- Parent school: Midway College
- Established: 2011 (proposed)
- School type: Private
- Dean: Dr. Sarah Laws
- Location: Paintsville, Kentucky, USA
- Enrollment: 80 planned at opening
- Faculty: 100+ (estimated)
- Website: midway.edu/pharmacy

= Midway College School of Pharmacy =

Midway College School of Pharmacy was a proposed private pharmacy school planned to open in Paintsville, Kentucky, United States. Announced to the public on January 11, 2010, the school planned to open on Big Sandy Community and Technical College's Mayo Campus in the fall of 2011.

After a second unsuccessful accreditation site visit by the Accreditation Council for Pharmacy Education (ACPE), Midway College dismissed the school's faculty and staff and sought to transfer the Paintsville property to the University of Charleston. The transfer was abandoned after the University of Charleston concluded during due diligence that projected enrollment was unrealistic.

==History==
The college was to be housed on the Big Sandy campus until the permanent campus was complete. A self-contained campus, consisting of two 60000 ft2, buildings were completed. Dr. William B. Drake Jr., former president of Midway College, was expecting an enrollment of 320 when fully operational. It would have been the third pharmacy school in Kentucky (the other two being University of Kentucky College of Pharmacy and Sullivan University College of Pharmacy). The school was part of Midway College, a private liberal arts college located in Midway, Kentucky.

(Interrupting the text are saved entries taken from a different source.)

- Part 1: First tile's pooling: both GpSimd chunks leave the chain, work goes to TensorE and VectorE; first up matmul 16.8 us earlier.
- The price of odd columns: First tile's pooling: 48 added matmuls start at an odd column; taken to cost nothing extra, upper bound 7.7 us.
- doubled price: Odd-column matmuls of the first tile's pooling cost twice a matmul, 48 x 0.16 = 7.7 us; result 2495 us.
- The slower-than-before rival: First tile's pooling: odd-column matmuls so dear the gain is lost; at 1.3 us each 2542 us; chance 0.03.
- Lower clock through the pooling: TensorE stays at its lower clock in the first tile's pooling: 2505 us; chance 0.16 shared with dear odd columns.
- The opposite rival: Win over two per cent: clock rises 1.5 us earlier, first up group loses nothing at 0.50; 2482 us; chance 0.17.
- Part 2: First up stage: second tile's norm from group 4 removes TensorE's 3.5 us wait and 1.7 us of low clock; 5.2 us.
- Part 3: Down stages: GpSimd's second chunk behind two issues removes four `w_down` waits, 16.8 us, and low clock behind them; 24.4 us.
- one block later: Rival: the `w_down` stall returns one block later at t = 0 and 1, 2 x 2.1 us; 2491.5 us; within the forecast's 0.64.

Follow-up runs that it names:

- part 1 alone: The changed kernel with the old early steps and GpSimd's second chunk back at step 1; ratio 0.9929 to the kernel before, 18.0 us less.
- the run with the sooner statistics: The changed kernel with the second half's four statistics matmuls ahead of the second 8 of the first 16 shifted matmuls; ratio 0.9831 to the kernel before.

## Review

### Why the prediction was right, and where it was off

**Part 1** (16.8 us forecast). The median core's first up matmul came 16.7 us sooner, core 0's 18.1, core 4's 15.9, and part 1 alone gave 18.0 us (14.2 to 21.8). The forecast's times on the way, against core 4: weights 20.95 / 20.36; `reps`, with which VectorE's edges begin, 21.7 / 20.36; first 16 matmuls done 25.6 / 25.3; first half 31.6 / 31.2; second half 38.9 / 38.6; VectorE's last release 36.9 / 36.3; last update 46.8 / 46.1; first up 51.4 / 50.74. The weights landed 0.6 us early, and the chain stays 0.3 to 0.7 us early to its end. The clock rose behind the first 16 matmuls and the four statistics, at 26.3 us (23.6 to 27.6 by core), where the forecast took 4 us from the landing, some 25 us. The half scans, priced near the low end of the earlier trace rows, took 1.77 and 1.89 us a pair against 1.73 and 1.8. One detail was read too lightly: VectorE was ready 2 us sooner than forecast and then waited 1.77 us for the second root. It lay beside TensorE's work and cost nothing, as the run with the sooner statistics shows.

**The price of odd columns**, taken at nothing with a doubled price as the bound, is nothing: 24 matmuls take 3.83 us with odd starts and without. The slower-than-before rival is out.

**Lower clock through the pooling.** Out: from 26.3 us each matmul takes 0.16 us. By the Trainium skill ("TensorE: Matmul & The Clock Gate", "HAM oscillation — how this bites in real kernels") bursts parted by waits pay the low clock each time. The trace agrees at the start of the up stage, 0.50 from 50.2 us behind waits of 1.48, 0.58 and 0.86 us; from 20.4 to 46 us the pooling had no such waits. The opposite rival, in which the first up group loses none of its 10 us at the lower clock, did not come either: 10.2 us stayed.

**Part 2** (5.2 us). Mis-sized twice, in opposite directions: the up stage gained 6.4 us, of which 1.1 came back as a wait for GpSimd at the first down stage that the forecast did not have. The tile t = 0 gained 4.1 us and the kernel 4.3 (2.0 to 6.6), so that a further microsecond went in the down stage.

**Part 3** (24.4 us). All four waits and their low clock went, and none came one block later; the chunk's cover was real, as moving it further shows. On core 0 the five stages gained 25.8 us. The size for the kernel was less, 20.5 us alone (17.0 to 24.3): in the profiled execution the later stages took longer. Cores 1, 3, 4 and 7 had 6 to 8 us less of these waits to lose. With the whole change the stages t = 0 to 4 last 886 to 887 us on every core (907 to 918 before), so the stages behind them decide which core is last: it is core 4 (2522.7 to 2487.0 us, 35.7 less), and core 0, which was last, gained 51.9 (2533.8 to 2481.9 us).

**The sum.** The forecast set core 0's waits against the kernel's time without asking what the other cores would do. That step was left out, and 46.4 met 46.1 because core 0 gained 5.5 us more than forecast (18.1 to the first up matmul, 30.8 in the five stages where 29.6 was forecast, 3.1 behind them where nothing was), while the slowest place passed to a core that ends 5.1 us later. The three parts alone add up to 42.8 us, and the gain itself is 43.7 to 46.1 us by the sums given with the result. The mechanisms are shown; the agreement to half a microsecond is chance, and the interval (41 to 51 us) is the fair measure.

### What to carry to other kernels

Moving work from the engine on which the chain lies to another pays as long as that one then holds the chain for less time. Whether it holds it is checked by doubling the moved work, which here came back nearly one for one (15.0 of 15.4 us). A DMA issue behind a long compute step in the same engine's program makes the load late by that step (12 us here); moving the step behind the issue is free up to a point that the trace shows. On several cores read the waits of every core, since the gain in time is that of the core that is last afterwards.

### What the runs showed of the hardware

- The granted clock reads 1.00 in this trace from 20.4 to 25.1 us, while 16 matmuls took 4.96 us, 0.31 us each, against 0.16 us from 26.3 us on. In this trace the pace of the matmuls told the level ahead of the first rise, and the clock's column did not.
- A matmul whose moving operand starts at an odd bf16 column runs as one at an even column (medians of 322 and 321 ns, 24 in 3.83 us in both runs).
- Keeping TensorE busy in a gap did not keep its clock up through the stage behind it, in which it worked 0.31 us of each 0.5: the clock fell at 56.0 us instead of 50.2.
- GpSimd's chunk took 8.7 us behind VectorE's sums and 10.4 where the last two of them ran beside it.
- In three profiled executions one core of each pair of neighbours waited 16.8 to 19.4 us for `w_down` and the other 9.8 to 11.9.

The school had been accredited by the Southern Association of Colleges and Schools (SACS) and was awaiting accreditation from the Accreditation Council for Pharmacy Education (ACPE) until the college withdrew their application for unknown reasons. If Midway College School of Pharmacy receives accreditation from ACPE, it will be a fully accredited college of pharmacy and will be able to offer the Doctor of Pharmacy degree.

It was projected that the school would generate more than $30 million in economic activity annually in Paintsville and Johnson County.

After failing the second site visit for accreditation from the Accreditation Council for Pharmacy Education (ACPE), rather than attempting to address issues noted by the ACPE and seeking a third (and final) site visit, the Board of Directors at Midway College terminated all faculty and staff and attempted to transfer the property to the University of Charleston, which already operated an accredited pharmacy school. The school in Paintsville would have operated as a branch location of the school of pharmacy based in Charleston, West Virginia had the transfer occurred. The transfer did not occur because during due diligence, they found that the projected number of students was not realistic.